Pseudorhabdosynochus cyathus

Scientific classification
- Kingdom: Animalia
- Phylum: Platyhelminthes
- Class: Monogenea
- Order: Dactylogyridea
- Family: Diplectanidae
- Genus: Pseudorhabdosynochus
- Species: P. cyathus
- Binomial name: Pseudorhabdosynochus cyathus Hinsinger & Justine, 2006

= Pseudorhabdosynochus cyathus =

- Genus: Pseudorhabdosynochus
- Species: cyathus
- Authority: Hinsinger & Justine, 2006

Species of flatworm

Pseudorhabdosynochus cyathus is a diplectanid monogenean parasitic on the gills of the grouper Epinephelus howlandi. It has been described in 2006.

==Description==
Pseudorhabdosynochus cyathus is a small monogenean, 0.4 mm-1.2 mm in length.
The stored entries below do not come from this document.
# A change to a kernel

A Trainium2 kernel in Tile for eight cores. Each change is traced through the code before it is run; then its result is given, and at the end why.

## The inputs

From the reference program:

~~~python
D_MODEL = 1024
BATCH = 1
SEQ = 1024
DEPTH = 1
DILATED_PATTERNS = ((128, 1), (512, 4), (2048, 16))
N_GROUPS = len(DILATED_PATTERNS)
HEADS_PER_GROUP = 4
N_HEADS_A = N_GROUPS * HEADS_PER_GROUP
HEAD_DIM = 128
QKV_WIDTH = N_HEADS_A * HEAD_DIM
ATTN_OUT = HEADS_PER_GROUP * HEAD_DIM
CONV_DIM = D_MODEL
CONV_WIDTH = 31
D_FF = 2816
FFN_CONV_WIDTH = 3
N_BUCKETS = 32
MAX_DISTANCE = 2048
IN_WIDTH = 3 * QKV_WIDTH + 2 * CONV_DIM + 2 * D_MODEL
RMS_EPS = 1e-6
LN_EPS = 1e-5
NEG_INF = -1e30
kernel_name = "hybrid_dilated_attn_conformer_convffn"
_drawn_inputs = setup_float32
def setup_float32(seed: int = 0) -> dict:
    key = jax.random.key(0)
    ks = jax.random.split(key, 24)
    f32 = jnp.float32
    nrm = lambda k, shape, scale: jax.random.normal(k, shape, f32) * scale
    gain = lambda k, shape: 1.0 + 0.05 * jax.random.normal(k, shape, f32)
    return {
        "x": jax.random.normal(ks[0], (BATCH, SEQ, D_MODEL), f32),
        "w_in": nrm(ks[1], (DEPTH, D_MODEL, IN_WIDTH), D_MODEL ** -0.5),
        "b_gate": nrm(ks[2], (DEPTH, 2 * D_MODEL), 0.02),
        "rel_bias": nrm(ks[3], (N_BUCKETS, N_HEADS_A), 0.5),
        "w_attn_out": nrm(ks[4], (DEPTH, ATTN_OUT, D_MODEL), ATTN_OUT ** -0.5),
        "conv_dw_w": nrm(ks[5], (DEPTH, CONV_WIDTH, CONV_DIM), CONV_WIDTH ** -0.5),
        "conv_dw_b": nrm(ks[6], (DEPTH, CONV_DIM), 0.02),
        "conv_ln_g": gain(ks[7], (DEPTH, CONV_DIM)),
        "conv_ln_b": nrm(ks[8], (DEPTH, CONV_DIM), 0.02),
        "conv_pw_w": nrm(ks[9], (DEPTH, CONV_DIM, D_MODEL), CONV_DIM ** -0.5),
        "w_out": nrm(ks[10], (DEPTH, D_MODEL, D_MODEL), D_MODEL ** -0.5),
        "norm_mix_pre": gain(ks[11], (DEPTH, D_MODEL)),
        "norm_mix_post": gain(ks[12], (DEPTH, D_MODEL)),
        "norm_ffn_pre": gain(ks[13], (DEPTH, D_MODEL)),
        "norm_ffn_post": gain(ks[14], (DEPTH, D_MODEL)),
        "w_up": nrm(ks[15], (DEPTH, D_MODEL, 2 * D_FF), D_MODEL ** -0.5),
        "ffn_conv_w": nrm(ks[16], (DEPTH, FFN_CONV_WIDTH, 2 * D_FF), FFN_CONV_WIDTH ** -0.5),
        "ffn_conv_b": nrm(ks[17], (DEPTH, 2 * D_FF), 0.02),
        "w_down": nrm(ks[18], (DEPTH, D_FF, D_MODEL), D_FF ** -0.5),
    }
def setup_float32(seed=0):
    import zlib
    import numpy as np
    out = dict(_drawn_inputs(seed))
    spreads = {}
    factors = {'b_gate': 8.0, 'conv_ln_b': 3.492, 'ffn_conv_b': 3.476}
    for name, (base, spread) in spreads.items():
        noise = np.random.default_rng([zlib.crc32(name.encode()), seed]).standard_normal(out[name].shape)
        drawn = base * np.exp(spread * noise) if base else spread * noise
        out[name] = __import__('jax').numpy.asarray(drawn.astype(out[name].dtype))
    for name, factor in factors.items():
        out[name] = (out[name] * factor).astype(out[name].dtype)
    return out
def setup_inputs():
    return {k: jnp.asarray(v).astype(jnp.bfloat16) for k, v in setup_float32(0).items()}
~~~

The species has the general characteristics of other species of Pseudorhabdosynochus, with a flat body and a posterior haptor, which is the organ by which the monogenean attaches itself to the gill of is host. The haptor bears two squamodiscs, one ventral and one dorsal.
The sclerotized male copulatory organ, or "quadriloculate organ", has the shape of a bean with four internal chambers, as in other species of Pseudorhabdosynochus.

The vagina includes a sclerotized part, which is a complex structure, resembling to what is found in P. cupatus.

==Etymology==
Cyathus is Latin for cup, bowl. Pseudorhabdosynochus cyathus was named with reference to P. cupatus (cupatus means ‘‘in form of cup’’), and refers to the cup-shape of the squamodiscs in live specimens.

==Hosts and localities==
The type-host and only recorded host of P. cyathus is the grouper Epinephelus howlandi (Serranidae: Epinephelinae). The type-locality and only recorded locality is off Nouméa, New Caledonia.
It was found in New Caledonia that large host fish, Epinephelus howlandi, harboured only P. venus Hinsinger & Justine, 2006 and that small hosts (of fork length less than 300–350 mm) harboured only P. cyathus. Only one fish, of intermediate length, was found with both species of parasites.